■ The problem ■
In the data below, find every line with the string "tenths" and pull it out.

■ Dataset excerpts ■
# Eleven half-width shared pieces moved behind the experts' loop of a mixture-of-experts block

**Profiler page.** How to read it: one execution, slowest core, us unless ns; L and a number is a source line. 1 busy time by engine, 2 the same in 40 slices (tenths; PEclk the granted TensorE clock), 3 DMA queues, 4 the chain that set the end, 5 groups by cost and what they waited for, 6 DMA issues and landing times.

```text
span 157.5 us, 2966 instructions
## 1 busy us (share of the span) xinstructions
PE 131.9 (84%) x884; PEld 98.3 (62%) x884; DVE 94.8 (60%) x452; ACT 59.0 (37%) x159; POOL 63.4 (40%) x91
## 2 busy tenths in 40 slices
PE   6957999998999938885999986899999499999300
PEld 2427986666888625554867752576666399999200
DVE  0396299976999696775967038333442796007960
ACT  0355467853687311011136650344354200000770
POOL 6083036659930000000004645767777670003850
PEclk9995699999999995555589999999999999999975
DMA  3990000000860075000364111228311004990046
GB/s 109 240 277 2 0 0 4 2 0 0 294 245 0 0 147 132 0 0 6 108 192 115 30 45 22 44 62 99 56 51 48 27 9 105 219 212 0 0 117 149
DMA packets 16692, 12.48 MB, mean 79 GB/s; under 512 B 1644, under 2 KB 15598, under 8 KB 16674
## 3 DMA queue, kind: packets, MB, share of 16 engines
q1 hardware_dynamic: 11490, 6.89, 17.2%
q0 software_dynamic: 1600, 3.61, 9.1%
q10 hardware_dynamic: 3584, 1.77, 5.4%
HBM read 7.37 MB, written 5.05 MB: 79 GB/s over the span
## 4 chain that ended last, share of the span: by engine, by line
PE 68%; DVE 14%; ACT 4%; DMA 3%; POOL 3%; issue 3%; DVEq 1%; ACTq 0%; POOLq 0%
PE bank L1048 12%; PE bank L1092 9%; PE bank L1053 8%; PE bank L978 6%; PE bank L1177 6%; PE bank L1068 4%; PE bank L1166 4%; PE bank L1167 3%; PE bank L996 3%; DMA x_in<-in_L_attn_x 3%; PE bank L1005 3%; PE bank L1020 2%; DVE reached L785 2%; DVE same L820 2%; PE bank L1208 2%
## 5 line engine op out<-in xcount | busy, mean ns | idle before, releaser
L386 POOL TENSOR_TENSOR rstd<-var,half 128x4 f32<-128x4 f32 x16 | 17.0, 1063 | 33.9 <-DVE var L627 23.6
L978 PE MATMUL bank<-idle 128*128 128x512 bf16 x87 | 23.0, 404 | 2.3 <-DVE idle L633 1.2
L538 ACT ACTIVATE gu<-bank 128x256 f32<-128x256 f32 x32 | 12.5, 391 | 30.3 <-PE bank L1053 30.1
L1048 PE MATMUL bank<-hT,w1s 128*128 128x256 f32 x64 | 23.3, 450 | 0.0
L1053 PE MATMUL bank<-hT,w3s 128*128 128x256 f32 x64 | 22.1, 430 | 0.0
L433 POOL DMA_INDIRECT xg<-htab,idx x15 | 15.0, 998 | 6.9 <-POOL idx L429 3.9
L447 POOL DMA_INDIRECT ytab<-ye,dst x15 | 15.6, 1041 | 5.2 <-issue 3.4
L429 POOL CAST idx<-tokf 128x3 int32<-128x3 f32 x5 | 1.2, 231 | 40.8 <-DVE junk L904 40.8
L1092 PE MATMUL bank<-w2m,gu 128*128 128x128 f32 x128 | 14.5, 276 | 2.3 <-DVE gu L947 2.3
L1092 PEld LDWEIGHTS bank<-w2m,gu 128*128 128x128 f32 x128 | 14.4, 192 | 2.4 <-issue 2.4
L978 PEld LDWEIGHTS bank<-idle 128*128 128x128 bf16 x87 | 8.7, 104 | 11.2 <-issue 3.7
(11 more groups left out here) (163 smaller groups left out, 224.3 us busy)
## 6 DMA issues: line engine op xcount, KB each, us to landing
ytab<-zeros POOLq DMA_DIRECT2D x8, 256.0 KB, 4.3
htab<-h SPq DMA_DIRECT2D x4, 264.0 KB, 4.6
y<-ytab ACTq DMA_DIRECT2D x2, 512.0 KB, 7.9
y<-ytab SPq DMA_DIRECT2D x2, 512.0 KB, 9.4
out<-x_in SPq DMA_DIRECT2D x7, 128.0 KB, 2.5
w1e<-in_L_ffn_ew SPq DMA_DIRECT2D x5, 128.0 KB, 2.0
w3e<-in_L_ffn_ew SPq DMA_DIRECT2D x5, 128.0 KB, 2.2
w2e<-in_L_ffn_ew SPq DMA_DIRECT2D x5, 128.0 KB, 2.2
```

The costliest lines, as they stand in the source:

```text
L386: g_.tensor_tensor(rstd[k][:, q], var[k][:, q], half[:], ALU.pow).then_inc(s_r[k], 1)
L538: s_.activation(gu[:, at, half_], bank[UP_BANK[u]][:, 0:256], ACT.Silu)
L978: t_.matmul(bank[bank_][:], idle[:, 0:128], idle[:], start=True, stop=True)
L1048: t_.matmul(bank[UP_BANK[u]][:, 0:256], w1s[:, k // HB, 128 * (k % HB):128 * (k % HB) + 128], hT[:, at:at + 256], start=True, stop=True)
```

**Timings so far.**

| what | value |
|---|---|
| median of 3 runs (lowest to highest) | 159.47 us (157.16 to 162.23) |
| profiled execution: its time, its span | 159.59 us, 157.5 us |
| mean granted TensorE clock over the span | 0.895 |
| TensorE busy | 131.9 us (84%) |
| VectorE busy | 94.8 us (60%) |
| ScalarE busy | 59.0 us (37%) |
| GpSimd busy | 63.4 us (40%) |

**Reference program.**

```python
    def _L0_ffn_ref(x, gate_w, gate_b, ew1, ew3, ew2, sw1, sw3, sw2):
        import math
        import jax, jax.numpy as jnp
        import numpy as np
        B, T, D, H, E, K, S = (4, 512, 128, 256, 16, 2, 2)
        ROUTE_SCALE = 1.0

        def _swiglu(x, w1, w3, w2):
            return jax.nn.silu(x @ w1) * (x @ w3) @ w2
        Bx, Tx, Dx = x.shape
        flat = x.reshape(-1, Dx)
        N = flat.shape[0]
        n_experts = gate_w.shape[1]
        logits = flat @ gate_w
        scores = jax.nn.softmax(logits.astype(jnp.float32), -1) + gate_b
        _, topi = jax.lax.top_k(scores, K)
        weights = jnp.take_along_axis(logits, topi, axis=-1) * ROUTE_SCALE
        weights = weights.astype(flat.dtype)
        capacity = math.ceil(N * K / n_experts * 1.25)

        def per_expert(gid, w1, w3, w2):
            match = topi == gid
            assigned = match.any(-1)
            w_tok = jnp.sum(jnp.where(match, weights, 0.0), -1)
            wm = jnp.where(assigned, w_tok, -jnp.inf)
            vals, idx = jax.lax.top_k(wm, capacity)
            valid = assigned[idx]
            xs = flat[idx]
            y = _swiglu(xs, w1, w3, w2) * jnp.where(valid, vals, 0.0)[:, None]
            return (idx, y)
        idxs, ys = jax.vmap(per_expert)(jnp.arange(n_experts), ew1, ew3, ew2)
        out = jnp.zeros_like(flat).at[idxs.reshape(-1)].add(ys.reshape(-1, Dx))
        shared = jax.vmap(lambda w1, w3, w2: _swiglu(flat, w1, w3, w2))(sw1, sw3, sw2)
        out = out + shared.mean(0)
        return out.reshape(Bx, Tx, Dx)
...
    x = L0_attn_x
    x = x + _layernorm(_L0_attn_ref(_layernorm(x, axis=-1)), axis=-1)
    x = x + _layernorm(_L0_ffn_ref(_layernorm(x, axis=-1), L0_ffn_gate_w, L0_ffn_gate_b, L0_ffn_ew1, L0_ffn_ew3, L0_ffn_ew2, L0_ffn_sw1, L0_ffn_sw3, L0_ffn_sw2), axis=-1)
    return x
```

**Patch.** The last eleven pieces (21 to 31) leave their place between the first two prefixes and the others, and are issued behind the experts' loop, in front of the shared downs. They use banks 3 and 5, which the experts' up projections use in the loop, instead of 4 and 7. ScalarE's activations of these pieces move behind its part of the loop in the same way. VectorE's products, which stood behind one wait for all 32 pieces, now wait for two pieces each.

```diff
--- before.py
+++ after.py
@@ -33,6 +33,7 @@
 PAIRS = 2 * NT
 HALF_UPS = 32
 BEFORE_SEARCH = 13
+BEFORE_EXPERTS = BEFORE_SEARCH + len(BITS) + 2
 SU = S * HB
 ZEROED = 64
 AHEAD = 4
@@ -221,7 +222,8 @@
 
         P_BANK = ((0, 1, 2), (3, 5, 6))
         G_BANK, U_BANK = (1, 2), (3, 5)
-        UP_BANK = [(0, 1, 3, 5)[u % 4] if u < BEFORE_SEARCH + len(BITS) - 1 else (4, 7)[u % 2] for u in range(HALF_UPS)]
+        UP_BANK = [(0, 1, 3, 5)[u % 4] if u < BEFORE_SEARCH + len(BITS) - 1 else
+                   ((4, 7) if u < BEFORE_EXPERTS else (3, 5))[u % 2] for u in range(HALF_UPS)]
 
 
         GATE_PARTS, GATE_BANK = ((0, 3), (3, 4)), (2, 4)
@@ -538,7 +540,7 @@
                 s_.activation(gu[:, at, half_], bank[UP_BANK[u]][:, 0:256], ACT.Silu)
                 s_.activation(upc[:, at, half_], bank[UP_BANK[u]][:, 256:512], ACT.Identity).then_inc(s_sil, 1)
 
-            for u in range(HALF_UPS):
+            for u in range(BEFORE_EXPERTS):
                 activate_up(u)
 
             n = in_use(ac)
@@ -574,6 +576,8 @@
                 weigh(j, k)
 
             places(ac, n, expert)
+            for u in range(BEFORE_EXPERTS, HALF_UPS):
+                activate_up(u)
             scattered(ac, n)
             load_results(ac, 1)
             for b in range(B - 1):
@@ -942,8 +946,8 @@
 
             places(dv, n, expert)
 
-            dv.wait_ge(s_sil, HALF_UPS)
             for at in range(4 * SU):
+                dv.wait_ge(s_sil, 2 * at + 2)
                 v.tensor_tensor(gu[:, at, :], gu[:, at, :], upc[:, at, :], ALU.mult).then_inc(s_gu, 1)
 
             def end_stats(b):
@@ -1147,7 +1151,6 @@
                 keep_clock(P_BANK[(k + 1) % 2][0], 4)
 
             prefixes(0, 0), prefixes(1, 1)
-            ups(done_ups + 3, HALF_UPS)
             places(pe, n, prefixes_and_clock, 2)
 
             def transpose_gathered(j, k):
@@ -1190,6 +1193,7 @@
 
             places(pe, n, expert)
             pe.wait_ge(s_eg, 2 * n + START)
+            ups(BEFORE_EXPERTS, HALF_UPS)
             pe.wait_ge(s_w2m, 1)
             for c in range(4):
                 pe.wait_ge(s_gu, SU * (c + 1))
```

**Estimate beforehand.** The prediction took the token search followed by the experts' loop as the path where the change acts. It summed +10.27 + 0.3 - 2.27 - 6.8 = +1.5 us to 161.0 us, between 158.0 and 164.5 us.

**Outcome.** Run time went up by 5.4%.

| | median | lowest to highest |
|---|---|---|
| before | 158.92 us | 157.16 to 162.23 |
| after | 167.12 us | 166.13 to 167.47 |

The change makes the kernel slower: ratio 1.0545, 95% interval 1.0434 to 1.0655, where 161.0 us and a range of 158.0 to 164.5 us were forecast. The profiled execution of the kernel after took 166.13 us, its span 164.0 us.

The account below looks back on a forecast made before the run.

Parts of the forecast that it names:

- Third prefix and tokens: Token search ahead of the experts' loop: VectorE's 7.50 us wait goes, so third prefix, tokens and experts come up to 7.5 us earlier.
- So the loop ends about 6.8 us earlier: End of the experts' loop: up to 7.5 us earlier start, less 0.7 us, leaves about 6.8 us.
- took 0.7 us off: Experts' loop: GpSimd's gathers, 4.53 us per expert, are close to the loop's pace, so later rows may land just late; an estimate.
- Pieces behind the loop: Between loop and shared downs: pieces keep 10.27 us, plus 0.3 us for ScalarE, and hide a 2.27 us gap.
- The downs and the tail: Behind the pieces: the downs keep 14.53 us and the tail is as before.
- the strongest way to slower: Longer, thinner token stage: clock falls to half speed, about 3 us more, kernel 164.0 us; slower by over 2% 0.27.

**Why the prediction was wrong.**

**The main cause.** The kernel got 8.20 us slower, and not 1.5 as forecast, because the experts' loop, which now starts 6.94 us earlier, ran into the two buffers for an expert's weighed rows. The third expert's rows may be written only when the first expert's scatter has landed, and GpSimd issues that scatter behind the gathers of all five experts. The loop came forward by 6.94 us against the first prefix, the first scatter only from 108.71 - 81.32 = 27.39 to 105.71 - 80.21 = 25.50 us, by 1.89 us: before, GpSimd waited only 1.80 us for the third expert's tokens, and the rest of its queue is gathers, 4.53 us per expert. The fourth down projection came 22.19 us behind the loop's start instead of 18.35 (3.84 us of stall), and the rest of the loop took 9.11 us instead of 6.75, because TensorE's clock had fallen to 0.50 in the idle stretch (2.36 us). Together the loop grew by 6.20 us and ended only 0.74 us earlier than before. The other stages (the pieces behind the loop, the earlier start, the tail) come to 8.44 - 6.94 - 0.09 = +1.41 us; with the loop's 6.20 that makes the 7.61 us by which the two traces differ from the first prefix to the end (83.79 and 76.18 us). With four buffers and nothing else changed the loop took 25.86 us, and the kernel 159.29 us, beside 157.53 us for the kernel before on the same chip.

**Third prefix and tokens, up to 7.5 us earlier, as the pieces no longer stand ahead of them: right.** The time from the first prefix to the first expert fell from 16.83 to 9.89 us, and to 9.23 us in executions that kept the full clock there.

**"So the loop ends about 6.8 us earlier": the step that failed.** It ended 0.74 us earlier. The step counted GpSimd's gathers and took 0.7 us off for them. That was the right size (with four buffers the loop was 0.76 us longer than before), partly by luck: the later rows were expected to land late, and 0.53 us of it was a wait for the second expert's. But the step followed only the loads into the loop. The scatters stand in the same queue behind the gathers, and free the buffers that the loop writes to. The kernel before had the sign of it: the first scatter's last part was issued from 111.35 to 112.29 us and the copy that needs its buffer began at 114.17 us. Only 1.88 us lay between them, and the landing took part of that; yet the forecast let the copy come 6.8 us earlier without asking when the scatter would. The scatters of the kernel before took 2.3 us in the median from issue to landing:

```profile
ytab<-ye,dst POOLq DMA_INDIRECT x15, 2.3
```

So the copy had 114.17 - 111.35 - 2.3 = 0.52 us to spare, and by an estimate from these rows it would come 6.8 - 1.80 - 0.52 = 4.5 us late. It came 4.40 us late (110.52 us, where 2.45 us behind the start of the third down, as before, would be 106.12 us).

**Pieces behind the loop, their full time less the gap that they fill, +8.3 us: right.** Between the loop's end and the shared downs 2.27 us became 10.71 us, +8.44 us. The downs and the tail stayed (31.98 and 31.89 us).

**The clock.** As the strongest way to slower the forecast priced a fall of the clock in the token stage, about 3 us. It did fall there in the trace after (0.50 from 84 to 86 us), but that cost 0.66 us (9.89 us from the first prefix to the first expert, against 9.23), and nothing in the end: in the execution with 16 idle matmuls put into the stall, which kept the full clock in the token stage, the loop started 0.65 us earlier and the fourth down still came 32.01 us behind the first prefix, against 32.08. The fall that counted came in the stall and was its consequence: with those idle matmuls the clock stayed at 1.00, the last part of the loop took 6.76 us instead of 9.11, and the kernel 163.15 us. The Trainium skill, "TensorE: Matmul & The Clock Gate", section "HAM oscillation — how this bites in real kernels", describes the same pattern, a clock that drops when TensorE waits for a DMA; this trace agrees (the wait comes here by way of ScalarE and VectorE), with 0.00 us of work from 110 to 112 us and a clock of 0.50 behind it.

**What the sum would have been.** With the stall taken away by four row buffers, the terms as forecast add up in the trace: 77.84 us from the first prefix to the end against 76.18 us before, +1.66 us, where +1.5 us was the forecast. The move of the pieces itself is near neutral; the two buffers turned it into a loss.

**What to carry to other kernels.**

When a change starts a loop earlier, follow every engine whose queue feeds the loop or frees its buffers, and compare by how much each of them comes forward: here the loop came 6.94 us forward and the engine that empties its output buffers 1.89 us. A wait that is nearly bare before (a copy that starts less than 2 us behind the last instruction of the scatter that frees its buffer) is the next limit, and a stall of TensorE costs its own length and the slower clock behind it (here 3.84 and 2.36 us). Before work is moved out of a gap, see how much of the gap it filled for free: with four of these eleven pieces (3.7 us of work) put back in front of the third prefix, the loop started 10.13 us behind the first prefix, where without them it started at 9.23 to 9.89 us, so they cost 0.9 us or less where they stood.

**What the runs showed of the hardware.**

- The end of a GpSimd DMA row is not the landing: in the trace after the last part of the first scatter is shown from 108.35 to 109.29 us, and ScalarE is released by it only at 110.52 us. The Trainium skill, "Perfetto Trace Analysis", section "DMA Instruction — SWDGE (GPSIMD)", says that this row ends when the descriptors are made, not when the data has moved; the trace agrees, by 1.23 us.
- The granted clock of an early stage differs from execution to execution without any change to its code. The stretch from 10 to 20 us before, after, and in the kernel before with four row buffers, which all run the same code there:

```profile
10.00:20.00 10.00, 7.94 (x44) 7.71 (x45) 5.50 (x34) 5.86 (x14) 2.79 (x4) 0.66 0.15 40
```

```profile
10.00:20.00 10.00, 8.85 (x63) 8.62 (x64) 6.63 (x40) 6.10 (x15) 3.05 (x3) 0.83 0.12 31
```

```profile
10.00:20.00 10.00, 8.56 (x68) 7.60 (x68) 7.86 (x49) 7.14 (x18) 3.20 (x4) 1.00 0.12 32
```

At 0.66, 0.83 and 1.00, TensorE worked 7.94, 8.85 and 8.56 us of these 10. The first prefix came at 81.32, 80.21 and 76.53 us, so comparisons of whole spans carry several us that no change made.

■ Result below ■
**Profiler page.** How to read it: one execution, slowest core, us unless ns; L and a number is a source line. 1 busy time by engine, 2 the same in 40 slices (tenths; PEclk the granted TensorE clock), 3 DMA queues, 4 the chain that set the end, 5 groups by cost and what they waited for, 6 DMA issues and landing times.
## 2 busy tenths in 40 slices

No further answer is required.